El proceso electoral en Honduras vive momentos de tensión inédita. El recuento de los votos emitidos el 30 de noviembre, en unas elecciones que definirán al nuevo presidente, se ha demorado considerablemente. A pesar de que los porcentajes preliminares colocan al candidato conservador Nasry “Tito” Asfura ligeramente por delante —con cerca de 40.5 % frente a un competidor liberal cercano— cerca del quince por ciento de las actas presentan irregularidades, por lo que aún deben ser revisadas.
La situación escaló cuando Donald Trump intervino de forma directa en el debate político hondureño: primero respaldando abiertamente a Asfura y, poco después, anunciando el indulto del expresidente Juan Orlando Hernández —condenado en Estados Unidos por narcotráfico. Esa decisión encendió las alarmas de muchos, pues implicó reavivar una figura ampliamente repudiada por acusaciones de corrupción y criminalidad, justo antes de que los ciudadanos depositaran su voto.
El respaldo externo y el indulto han generado señalamientos de interferencia extranjera en los asuntos internos de Honduras.

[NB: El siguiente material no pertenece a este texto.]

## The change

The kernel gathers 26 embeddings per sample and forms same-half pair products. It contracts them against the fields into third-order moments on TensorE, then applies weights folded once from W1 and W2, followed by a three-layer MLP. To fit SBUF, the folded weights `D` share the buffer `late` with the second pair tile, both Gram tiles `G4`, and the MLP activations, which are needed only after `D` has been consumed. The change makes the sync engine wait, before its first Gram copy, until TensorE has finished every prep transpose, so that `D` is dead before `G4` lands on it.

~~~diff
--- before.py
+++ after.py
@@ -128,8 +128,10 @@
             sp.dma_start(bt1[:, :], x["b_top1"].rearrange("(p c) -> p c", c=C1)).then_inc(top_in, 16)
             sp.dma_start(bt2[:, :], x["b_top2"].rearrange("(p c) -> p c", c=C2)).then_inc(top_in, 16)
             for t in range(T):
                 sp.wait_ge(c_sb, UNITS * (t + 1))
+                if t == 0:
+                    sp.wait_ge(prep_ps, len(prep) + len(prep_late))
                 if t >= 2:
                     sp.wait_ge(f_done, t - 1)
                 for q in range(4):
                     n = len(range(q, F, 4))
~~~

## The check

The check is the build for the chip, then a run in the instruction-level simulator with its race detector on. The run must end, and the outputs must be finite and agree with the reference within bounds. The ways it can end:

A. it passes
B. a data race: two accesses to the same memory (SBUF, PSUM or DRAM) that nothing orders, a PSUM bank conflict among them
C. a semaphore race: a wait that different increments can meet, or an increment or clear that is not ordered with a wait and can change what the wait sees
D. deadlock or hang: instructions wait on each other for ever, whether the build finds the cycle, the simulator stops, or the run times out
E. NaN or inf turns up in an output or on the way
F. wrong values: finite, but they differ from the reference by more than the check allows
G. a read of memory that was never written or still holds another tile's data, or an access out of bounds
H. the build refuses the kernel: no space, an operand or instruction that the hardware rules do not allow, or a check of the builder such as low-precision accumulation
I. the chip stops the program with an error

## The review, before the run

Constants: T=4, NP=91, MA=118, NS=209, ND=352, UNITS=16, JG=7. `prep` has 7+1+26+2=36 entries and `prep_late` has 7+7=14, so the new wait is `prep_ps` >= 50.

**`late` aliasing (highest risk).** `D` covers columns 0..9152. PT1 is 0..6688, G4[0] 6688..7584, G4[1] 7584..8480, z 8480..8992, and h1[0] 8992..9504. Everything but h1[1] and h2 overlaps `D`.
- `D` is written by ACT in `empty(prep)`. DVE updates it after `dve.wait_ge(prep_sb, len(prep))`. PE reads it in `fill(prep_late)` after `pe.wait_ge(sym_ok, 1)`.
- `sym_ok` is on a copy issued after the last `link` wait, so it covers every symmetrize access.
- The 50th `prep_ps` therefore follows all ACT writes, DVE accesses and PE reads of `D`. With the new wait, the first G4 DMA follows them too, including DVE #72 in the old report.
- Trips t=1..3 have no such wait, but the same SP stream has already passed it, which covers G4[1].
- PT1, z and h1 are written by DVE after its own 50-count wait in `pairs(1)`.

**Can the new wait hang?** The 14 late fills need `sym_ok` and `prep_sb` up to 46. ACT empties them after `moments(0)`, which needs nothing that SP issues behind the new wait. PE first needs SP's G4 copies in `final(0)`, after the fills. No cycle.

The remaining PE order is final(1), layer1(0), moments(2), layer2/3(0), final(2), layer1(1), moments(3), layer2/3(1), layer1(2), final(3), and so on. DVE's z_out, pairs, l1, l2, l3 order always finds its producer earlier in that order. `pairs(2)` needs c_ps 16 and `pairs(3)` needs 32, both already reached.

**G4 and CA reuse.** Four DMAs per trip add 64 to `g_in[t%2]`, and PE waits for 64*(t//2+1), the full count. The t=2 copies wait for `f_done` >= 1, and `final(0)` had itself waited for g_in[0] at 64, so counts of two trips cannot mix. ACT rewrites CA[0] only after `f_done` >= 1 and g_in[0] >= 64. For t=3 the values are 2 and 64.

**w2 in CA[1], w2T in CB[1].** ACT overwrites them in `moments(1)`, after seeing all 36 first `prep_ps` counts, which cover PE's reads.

La presidenta del país y su gobierno denunciaron lo que calificaron como un “golpe electoral en marcha”, acusando manipulación del sistema de transmisión de resultados, amenazas políticas y coacción del electorado —aunque no han presentado pruebas concluyentes hasta ahora.

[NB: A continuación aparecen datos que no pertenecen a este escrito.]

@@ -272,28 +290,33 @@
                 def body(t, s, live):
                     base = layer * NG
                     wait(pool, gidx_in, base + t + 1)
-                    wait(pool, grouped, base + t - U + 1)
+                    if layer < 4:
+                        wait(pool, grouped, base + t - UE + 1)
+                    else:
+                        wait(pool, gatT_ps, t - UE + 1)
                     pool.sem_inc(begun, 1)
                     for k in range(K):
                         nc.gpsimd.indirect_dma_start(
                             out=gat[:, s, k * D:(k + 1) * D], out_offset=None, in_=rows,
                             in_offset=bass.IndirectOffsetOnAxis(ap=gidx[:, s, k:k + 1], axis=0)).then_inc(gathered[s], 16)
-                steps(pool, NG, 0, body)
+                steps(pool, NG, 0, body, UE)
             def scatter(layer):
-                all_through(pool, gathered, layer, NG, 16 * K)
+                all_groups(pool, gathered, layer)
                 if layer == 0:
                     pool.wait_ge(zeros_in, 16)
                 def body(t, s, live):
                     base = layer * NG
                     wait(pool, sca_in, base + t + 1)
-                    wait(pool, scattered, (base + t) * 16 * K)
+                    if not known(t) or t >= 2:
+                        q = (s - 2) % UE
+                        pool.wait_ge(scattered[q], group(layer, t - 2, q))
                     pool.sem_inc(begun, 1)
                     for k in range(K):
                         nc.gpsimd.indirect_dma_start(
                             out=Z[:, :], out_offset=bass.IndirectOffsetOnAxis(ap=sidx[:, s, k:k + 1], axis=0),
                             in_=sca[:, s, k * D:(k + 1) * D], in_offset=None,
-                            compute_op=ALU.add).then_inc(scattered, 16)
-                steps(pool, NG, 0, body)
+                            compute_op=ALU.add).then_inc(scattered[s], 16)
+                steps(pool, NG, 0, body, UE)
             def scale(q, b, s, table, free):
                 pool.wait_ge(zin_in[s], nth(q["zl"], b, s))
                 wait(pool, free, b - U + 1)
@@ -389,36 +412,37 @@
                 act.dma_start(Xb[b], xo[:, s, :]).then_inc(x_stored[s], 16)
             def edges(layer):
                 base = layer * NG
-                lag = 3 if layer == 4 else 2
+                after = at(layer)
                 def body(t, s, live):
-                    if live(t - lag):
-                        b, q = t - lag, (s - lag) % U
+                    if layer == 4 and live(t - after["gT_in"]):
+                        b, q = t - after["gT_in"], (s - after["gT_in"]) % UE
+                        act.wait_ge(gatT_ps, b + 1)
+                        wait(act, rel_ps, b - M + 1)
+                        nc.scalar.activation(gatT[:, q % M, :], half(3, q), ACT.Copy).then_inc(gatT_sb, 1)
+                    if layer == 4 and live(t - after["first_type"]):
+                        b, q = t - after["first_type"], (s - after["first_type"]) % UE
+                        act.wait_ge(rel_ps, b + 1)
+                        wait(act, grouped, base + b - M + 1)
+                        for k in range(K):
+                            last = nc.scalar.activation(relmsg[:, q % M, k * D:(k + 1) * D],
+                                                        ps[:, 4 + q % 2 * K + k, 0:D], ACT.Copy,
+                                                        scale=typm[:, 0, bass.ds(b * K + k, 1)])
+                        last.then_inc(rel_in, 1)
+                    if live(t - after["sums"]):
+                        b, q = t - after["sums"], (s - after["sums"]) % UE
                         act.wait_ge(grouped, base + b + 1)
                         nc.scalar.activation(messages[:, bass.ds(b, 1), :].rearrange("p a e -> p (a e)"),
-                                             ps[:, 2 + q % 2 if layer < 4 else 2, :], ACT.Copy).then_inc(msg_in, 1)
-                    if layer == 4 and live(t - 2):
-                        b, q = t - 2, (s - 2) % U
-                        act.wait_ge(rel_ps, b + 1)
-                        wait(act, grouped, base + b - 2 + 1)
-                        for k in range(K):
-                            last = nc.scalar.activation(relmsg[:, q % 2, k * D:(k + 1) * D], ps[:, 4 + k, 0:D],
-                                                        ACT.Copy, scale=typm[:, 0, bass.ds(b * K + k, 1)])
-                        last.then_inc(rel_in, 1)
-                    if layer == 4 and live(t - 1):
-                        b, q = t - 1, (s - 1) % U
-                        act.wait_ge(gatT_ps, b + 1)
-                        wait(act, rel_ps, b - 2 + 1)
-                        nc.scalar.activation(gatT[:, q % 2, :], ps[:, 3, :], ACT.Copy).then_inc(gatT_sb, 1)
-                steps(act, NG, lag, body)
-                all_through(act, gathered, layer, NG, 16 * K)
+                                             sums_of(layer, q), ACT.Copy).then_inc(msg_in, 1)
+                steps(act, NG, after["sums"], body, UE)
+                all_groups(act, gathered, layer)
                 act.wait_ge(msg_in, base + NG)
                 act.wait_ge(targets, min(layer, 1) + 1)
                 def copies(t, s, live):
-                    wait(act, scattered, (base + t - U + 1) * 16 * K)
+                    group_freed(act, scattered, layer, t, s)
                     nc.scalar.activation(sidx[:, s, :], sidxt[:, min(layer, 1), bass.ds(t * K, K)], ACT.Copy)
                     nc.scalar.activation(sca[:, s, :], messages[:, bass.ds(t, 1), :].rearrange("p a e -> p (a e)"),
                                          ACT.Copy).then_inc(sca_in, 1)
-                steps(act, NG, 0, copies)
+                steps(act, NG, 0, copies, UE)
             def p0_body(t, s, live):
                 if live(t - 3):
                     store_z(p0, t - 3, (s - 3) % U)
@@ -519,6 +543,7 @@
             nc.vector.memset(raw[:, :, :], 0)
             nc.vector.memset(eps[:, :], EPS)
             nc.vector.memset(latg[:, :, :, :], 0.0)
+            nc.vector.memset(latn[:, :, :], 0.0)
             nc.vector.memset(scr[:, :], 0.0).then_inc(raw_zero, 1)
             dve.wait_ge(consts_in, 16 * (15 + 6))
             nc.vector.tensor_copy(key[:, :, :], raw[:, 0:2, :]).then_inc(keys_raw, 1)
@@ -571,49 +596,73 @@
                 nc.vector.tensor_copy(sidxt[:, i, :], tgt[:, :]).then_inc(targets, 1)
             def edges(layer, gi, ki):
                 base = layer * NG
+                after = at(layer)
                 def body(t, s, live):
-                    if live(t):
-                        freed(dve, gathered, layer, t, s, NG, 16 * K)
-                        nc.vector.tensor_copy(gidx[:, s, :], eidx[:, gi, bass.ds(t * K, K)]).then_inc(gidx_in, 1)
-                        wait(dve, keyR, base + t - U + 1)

Para muchos hondureños, este contexto difícil convive con una profunda desconfianza institucional. Algunos sectores temen que el conteo detenido, las presiones externas y las maniobras políticas puedan socavar el principio de soberanía popular. La incertidumbre se extiende: aún no se sabe cuándo serán anunciados los resultados definitivos, ni si serán aceptados por todos los actores.

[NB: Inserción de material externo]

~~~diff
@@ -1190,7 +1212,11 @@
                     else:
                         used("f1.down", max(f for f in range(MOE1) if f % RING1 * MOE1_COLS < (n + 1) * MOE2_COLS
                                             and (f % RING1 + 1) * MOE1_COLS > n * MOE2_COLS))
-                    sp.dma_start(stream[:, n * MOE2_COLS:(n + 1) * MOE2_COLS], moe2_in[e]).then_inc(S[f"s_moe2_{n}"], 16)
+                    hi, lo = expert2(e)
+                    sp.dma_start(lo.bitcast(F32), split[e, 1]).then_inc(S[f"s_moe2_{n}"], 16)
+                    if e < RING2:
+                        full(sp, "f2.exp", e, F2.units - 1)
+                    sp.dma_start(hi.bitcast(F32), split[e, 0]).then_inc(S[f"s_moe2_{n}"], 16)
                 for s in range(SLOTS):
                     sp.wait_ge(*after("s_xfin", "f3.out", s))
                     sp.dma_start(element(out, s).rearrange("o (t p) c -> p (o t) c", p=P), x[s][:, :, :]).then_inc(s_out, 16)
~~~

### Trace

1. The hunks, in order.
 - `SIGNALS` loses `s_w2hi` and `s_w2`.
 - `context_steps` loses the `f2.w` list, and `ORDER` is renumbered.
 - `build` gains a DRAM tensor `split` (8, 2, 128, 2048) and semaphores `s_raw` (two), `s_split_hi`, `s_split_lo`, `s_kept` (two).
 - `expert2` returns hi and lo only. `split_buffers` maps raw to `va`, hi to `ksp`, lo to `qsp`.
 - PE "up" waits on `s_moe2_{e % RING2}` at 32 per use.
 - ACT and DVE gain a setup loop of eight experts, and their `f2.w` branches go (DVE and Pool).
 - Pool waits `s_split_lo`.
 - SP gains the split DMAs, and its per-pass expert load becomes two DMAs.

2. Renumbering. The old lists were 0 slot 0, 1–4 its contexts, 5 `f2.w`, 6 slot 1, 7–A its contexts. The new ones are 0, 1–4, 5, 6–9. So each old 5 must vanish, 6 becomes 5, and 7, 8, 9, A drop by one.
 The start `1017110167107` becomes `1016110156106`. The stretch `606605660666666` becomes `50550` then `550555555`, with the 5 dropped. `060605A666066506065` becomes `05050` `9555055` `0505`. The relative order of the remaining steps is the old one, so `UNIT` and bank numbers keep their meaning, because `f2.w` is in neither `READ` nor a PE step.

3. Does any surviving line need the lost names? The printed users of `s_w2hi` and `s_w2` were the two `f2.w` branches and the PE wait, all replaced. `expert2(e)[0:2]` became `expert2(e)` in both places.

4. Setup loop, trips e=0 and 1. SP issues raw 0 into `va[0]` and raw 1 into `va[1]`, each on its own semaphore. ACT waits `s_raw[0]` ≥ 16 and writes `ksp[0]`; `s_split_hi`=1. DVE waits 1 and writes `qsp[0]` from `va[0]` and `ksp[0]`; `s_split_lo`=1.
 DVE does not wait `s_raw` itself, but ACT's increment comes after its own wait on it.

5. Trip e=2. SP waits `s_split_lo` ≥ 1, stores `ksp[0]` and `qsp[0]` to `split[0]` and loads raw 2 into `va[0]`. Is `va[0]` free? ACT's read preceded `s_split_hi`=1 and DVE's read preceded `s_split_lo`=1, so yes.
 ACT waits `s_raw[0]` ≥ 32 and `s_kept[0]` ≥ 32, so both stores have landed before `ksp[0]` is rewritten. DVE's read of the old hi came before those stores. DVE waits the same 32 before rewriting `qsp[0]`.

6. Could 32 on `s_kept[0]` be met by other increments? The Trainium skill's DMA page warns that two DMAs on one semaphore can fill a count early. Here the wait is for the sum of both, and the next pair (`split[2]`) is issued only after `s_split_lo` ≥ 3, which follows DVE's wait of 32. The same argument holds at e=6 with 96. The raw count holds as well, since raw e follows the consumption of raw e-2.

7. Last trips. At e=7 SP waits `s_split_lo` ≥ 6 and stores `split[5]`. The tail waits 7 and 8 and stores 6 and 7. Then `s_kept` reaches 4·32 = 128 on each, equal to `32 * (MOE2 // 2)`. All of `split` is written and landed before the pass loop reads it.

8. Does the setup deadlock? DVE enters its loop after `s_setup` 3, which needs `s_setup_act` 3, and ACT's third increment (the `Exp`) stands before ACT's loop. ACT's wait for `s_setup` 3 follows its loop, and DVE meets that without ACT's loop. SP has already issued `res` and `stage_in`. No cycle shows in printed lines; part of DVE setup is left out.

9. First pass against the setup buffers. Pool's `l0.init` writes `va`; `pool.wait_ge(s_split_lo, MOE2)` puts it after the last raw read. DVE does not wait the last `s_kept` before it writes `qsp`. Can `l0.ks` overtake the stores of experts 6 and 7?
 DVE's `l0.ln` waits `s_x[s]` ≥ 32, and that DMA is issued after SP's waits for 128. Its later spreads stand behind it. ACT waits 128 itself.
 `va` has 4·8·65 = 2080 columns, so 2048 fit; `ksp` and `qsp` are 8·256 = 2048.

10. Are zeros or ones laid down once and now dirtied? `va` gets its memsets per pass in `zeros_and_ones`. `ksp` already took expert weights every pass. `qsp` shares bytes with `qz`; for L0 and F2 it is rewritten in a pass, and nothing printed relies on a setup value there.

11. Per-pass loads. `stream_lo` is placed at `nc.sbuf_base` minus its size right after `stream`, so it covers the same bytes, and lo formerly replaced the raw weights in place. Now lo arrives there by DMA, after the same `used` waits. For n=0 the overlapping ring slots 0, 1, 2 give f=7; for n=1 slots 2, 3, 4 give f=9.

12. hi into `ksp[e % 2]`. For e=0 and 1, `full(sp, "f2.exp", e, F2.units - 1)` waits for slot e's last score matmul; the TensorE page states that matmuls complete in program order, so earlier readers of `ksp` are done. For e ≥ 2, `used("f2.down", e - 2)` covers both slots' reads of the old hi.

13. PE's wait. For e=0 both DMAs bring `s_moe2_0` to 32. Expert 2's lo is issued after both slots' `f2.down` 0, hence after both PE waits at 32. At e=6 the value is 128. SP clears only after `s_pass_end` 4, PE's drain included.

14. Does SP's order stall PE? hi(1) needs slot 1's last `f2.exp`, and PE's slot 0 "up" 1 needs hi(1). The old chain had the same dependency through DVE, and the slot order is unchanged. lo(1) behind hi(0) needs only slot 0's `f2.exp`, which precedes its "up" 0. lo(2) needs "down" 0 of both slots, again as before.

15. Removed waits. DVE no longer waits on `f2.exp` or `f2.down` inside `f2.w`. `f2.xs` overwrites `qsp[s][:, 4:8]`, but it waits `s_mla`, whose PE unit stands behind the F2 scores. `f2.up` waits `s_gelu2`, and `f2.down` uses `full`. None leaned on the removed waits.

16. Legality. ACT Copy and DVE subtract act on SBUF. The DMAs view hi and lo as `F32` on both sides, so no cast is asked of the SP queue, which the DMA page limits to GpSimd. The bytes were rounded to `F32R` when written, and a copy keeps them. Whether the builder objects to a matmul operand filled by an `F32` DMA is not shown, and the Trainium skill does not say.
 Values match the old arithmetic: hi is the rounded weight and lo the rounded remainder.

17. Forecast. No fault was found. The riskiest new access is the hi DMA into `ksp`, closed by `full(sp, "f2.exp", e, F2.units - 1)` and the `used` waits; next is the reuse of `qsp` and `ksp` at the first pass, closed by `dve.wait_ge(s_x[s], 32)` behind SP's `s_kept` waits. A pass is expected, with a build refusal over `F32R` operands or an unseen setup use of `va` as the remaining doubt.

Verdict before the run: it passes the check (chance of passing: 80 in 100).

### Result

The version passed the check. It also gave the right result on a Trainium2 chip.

Este episodio representa una encrucijada para Honduras. Por un lado, enfrenta la opacidad de un recuento prolongado y plagado de cuestionamientos. Por otro, arrastra en sus lomos el peso del indulto polémico, la influencia de poderes externos y la duda colectiva sobre la legitimidad del proceso. Para muchos ciudadanos, la urna se ha convertido en un símbolo de esperanza y a la vez de temor: esperanza de un cambio real; temor de una democracia comprometida.